[Saved entries]
════════════════

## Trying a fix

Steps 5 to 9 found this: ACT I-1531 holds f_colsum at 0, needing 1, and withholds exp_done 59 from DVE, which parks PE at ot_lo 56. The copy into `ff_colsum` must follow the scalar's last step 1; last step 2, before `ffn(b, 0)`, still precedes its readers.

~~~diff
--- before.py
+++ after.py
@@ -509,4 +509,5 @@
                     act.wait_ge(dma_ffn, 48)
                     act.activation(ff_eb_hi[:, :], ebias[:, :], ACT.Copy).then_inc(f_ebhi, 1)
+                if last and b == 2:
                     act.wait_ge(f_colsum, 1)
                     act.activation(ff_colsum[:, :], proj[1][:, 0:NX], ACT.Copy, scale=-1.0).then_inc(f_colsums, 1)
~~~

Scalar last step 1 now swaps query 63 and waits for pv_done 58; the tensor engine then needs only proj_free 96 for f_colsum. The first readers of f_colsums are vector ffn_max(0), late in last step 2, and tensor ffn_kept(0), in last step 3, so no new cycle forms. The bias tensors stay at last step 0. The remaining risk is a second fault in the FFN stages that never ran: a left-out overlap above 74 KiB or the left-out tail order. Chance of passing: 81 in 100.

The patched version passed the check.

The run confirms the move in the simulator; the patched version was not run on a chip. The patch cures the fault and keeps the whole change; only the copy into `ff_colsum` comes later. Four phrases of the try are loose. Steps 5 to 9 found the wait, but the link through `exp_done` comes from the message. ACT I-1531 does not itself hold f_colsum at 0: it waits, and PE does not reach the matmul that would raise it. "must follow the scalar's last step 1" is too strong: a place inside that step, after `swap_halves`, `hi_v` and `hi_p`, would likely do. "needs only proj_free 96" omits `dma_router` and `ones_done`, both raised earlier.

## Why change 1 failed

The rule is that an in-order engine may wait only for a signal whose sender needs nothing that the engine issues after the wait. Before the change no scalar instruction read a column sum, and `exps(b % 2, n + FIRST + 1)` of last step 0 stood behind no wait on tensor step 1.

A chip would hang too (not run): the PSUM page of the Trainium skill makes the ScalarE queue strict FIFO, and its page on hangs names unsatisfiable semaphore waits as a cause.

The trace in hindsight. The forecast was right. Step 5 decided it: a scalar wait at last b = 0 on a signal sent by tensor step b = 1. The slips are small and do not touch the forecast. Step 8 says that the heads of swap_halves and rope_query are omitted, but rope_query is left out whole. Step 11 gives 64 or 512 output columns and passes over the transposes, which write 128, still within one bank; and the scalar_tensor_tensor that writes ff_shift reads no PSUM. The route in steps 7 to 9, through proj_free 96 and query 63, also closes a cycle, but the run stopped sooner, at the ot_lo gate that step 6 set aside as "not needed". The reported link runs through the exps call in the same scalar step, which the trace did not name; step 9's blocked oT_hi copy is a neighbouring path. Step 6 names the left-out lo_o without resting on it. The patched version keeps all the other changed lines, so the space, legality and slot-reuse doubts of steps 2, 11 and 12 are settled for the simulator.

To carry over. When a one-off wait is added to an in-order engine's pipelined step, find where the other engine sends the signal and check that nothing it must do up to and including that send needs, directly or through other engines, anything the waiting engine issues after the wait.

════════════════

EXERCISE GOAL —
Set down nothing but the lines from the one containing "A chip would" through the final line above, exactly as written.

RESPONSE TO THIS EXERCISE —
A chip would hang too (not run): the PSUM page of the Trainium skill makes the ScalarE queue strict FIFO, and its page on hangs names unsatisfiable semaphore waits as a cause.

The trace in hindsight. The forecast was right. Step 5 decided it: a scalar wait at last b = 0 on a signal sent by tensor step b = 1. The slips are small and do not touch the forecast. Step 8 says that the heads of swap_halves and rope_query are omitted, but rope_query is left out whole. Step 11 gives 64 or 512 output columns and passes over the transposes, which write 128, still within one bank; and the scalar_tensor_tensor that writes ff_shift reads no PSUM. The route in steps 7 to 9, through proj_free 96 and query 63, also closes a cycle, but the run stopped sooner, at the ot_lo gate that step 6 set aside as "not needed". The reported link runs through the exps call in the same scalar step, which the trace did not name; step 9's blocked oT_hi copy is a neighbouring path. Step 6 names the left-out lo_o without resting on it. The patched version keeps all the other changed lines, so the space, legality and slot-reuse doubts of steps 2, 11 and 12 are settled for the simulator.

To carry over. When a one-off wait is added to an in-order engine's pipelined step, find where the other engine sends the signal and check that nothing it must do up to and including that send needs, directly or through other engines, anything the waiting engine issues after the wait.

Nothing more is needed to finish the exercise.